Alex Colville: Beneath the Surface
"More than any other artist in Canada, Colville has a galvanizing,
sea-to-shining-sea appeal."
Toronto Star
I am really looking forward to going to see the Art Gallery of Ontario's
retrospective exhibition in honour of Alex Colville, who died last
year. His work is indeed appealing, yet mysterious, and somehow
strikes a chord with many people. Spanning Alex Colville's entire
career, this is the biggest show of his work ever assembled.
As reported in the Toronto Star, "More than any other artist in Canada,
Colville's images permeate both our psyche and our everyday life…" This
has certainly been true for me. I remember when I was a child, and
Canada was celebrating its Centennial in 1967, how fascinated I was by
the beautiful new Canadian coins with the rock dove on the penny, the
hopping rabbit on the nickel, the mackerel on the dime, and the bobcat
on the quarter. Little did I know that they were designed by Alex Colville.
I don't remember ever having a fifty cent piece with its howling wolf,
or a dollar coin with its Canada goose, but perhaps the
Royal Canadian Mint will some day reissue these lovely coins.
Later, when I lived in Montreal, I remember going to the Montreal
Museum of Fine Arts and being intrigued and somewhat puzzled by
Alex Colville's 1964 painting, "Church and Horse." Along with several
other of Alex Colville's images, it has appeared on a Canadian postage
stamp.
Alex Colville's images were there again when I went on a trip to Ottawa,
to visit the Canadian War Museum. His sombre paintings reflected how
profoundly this 24 year-old artist was affected by what he saw in Europe, particularly after the 1945 liberation of the Bergen-Belsen concentration
camp. Alex Colville had become an official war artist in 1944, having
joined the army after graduating from Mount Allison University in
New Brunswick. Alex Colville had moved to Nova Scotia as a child in
1929, and was born in Toronto in 1920.
After World War II, Alex Colville turned to painting images with which
we are more familiar: his family, animals and landscape. As familiar
as these images are to us from reproductions, book and record covers,
I was still somewhat startled to learn that four of his works appear
in Stanley Kubrick's horror film, "The Shining." Alex Colville also
thought Joel and Ethan Coen were "great filmmakers," according to
his daughter, Ann Kitz. Ann Kitz is the keeper of her father's artistic
legacy, and has been involved in the Art Gallery of Ontario's current
exhibition. Here is her touching recollection of her father, and his
relationship with her mother, Rhoda Colville:
Not only familiar to many Canadians, Alex Colville's paintings reached
a wider audience with the touring exhibition of his 1983 Art Gallery
of Ontario retrospective. The exhibition toured in Germany and the
Far East, and, for the first time for a living Canadian artist, to Japan.

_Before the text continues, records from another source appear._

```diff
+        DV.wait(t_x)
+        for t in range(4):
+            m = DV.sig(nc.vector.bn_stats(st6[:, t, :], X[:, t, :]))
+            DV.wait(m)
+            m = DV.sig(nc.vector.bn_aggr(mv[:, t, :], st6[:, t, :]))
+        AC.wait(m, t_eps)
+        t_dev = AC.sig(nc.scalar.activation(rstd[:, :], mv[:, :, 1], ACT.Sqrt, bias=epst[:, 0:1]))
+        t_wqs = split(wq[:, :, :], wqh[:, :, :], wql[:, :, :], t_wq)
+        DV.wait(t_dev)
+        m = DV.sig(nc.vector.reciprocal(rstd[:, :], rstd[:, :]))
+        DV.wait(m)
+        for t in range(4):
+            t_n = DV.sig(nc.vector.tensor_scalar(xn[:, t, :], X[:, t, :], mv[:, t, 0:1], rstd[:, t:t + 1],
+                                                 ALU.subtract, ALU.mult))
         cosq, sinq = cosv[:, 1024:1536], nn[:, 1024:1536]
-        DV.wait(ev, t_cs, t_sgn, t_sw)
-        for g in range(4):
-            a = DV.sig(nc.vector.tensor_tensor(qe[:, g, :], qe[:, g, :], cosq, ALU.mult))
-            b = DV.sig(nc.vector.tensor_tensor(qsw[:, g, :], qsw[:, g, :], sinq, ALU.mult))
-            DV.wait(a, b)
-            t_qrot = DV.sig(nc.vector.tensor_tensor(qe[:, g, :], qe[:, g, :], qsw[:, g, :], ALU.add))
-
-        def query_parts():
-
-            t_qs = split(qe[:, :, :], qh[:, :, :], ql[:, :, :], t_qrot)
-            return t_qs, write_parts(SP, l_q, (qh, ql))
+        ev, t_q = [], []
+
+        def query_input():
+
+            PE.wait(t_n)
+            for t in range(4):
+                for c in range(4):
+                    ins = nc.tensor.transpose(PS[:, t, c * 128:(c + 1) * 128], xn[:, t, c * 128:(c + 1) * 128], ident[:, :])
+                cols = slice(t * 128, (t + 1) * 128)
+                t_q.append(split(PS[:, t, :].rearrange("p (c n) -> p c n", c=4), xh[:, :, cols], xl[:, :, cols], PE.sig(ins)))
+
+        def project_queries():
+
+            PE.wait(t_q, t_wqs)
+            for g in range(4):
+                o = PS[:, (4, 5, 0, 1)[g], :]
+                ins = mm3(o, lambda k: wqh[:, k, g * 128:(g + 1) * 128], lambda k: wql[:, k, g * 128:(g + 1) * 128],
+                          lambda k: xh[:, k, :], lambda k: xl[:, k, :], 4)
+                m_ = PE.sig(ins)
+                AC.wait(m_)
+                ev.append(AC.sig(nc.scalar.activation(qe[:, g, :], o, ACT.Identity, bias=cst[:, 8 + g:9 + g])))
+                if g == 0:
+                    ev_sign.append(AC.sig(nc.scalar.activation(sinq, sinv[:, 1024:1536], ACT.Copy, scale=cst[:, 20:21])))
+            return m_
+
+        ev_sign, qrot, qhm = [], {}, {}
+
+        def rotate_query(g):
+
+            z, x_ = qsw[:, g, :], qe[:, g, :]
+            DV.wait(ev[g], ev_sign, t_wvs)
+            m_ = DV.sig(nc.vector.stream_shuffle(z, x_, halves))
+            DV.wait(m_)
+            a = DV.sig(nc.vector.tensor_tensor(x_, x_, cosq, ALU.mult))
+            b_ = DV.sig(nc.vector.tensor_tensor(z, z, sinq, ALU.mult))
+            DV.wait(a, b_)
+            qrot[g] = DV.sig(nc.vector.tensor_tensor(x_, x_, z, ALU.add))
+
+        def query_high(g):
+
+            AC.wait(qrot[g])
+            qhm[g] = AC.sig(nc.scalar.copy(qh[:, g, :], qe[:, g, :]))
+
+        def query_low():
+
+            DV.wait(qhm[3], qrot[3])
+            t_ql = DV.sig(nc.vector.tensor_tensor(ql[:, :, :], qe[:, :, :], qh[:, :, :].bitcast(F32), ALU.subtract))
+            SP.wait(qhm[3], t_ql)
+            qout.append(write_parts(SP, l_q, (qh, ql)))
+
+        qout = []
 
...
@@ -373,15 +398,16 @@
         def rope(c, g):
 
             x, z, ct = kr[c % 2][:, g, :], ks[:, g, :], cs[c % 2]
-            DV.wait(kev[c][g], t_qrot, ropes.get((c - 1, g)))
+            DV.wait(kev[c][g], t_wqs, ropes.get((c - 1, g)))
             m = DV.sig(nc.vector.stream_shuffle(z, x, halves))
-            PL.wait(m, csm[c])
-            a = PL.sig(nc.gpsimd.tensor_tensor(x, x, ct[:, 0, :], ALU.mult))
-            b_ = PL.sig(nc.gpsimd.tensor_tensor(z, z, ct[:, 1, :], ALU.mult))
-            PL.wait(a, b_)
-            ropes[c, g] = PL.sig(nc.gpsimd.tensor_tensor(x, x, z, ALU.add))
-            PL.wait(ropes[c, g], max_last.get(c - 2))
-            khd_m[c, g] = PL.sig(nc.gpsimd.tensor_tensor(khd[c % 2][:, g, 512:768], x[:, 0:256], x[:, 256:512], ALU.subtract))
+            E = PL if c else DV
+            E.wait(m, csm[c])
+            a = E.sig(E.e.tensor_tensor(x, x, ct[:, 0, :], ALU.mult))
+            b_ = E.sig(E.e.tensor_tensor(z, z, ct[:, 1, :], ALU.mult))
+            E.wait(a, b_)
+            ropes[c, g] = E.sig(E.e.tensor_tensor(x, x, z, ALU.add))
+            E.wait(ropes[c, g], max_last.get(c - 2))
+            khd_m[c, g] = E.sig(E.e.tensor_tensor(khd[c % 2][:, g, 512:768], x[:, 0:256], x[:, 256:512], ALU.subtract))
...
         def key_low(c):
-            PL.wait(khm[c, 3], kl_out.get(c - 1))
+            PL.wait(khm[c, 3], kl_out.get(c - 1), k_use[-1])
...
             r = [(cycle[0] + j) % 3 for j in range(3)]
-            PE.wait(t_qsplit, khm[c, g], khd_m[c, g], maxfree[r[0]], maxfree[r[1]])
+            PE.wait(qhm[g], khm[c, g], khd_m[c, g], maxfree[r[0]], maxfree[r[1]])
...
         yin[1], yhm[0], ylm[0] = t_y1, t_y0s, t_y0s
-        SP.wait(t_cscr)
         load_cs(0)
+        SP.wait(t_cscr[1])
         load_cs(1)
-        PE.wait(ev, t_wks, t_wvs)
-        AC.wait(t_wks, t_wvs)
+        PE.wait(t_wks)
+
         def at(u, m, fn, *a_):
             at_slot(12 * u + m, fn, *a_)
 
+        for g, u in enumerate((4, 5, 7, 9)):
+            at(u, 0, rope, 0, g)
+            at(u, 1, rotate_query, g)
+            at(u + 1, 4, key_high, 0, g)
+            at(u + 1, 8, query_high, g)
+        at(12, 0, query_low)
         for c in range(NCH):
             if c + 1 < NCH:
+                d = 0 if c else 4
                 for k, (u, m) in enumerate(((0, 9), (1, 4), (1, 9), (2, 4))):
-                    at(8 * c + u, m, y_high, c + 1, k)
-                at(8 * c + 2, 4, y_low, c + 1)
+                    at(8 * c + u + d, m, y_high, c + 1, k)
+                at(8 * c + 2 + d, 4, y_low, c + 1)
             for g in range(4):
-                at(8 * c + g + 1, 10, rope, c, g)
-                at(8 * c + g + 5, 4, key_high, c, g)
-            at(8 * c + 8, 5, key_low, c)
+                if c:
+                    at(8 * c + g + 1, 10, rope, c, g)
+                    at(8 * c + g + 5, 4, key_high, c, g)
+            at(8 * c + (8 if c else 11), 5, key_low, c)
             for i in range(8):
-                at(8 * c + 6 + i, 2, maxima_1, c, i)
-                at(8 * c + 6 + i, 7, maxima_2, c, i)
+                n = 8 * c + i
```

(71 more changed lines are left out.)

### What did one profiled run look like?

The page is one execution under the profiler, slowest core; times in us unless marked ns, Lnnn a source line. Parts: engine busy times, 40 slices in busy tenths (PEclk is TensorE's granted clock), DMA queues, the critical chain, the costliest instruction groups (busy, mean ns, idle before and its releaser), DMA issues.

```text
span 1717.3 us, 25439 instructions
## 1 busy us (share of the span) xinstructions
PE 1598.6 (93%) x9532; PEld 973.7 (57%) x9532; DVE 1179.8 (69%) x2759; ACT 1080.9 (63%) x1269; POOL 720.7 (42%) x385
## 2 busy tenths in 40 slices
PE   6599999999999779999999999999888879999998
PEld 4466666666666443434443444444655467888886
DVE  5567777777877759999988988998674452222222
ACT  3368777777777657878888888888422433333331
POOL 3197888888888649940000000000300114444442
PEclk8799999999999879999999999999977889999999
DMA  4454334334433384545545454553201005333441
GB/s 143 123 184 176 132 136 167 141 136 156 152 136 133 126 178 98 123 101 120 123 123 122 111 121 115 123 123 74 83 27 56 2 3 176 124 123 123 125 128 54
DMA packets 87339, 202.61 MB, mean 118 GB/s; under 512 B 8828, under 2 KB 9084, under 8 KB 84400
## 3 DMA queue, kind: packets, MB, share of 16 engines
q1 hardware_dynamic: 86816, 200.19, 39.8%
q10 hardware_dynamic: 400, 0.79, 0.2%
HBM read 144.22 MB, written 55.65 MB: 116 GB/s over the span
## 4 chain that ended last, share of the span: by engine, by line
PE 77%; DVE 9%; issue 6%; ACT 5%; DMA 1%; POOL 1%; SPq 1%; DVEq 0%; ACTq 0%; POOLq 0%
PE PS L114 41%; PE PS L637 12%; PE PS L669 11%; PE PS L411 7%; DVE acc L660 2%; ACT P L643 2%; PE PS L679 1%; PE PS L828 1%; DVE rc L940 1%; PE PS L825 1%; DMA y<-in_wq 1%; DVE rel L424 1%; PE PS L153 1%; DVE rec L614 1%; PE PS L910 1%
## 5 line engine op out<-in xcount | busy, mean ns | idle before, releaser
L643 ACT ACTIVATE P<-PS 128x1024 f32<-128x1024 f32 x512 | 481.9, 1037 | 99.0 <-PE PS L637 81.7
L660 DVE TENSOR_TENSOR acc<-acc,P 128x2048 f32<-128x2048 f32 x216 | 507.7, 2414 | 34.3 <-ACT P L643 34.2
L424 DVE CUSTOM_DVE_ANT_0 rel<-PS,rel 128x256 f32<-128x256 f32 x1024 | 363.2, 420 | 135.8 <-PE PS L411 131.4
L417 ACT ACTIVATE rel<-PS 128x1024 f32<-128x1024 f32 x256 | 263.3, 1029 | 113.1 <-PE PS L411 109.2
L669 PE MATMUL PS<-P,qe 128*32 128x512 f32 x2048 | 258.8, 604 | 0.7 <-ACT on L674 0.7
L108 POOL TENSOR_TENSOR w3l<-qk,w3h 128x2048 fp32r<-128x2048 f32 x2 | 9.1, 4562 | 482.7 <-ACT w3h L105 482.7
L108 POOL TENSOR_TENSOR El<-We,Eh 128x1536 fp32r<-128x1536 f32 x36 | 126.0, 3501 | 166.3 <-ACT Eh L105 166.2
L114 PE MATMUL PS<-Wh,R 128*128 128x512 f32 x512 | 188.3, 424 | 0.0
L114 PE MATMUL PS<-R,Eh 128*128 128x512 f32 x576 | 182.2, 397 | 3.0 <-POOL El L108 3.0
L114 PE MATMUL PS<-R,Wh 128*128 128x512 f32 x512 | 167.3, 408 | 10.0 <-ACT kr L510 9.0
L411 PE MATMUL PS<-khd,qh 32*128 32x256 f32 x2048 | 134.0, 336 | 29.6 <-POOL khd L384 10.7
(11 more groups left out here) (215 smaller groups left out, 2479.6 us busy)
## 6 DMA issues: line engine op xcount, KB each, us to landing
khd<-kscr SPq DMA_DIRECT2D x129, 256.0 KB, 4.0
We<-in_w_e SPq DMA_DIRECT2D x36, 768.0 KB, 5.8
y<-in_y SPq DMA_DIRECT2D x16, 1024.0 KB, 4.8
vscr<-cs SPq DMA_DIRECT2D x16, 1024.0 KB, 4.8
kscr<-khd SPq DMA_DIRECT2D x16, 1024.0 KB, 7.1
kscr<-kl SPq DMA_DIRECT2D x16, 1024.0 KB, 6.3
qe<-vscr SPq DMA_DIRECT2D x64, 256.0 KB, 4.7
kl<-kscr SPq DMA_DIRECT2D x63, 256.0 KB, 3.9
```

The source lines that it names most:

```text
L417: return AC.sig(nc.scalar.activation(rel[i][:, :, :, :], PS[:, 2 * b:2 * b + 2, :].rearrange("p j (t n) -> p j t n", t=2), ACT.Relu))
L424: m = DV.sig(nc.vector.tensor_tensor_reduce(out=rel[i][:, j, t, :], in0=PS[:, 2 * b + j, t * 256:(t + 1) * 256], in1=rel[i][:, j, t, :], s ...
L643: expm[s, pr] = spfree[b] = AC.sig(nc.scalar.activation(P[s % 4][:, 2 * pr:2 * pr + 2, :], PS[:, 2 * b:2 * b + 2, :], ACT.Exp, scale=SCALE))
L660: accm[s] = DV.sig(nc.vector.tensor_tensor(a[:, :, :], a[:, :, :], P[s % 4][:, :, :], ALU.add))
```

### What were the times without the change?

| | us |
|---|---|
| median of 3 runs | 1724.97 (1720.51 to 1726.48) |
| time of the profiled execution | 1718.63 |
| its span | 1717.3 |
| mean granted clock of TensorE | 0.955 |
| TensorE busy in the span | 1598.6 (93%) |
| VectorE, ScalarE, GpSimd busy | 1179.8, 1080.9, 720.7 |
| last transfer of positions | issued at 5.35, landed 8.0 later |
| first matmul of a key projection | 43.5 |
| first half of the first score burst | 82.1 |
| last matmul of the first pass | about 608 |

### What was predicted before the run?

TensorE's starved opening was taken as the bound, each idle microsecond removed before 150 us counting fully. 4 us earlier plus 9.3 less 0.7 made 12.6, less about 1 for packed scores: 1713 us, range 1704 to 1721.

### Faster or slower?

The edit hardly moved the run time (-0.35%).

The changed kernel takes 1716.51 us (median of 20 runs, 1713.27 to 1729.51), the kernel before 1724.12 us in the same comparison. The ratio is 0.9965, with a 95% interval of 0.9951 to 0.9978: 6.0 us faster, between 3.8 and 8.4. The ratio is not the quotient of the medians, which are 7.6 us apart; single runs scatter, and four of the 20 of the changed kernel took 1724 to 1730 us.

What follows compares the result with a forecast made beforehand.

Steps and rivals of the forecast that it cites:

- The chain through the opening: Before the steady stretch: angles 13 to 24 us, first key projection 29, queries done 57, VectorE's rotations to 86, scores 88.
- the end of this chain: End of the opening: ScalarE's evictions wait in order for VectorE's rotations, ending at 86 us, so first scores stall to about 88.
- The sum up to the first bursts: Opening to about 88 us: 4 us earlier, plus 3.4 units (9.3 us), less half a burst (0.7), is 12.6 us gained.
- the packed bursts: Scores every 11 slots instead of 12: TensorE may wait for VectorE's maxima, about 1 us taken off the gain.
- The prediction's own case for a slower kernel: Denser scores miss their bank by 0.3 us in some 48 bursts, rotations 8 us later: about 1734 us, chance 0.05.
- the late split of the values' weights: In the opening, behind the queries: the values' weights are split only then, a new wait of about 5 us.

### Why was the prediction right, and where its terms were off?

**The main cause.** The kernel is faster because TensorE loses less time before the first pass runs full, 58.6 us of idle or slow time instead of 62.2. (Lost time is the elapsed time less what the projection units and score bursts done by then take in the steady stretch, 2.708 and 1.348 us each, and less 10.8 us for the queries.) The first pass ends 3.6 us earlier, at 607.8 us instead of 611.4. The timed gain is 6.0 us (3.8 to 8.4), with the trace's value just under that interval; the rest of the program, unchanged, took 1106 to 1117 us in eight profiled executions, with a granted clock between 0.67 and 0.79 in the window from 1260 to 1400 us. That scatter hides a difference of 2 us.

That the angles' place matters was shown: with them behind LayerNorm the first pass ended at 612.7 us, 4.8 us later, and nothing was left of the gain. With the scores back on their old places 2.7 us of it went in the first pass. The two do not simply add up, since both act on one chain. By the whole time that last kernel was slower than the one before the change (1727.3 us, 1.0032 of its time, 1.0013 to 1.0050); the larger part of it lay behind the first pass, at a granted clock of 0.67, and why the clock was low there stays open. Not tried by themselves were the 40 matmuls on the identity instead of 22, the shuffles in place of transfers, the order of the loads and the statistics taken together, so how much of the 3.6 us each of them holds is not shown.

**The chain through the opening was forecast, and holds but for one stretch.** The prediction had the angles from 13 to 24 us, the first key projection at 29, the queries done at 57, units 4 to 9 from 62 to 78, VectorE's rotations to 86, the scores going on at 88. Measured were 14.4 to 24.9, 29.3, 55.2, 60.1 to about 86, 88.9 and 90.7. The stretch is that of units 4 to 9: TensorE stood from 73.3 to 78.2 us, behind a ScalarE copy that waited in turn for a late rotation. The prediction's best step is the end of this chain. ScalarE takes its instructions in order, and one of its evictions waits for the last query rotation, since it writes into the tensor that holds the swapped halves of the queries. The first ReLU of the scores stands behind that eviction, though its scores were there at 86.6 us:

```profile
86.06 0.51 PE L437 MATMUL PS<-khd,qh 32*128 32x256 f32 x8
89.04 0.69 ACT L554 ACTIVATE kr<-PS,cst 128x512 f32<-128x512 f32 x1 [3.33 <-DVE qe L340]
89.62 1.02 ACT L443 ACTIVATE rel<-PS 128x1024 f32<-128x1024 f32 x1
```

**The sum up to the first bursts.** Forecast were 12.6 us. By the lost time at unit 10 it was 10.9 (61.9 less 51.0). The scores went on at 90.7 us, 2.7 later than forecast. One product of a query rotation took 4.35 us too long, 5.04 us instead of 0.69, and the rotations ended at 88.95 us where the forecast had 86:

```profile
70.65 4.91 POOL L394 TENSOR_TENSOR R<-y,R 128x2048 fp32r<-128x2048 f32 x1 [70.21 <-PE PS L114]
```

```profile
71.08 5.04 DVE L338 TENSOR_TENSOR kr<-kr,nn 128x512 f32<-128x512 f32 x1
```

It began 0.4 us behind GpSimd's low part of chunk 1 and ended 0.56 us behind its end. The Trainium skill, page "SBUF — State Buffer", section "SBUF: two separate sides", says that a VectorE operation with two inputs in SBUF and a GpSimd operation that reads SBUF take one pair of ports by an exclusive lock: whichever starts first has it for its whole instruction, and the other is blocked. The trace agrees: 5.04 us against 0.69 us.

Gu Xiong, a Vancouver-based artist, has said that "Horse and Train"
had a profound influence on him when it was shown in China in the
1980s.
You can visit the Art Gallery of Ontario for free with a Sun Life Financial
Museum + Arts Pass, and look forward to discovering what the
exhibition's curator, Andrew Hunter, says about Alex Colville's work,
"There's what you see on the surface, but you can so easily go
deeper. He wasn't controlling about that. He wanted you to come
to the work and take it where you want to go."




4 thoughts on “Alex Colville: Beneath the Surface”
Great post, Muriel. I had no idea Colville was behind the mackerel dime, the bobcat quarter and the rabbit nickel. I’m going to have to watch “The shining” again to spot the Alex Colville works!
Thank you, Maureen. I am just so glad I appreciated Alex Colville’s work in such a tangible way with the Centennial coins, before I even knew who he was. You are braver than me to watch “The Shining” again, but it would be interesting to spot Alex Colville’s paintings in the film!
This is a nice tribute. I did not realize the 1967 coins involved his creative talents. This was an enjoyable read.
Thank you very much, Ann. It was interesting to reflect on how much Alex Colville’s images have had a part in my, and other people’s, lives.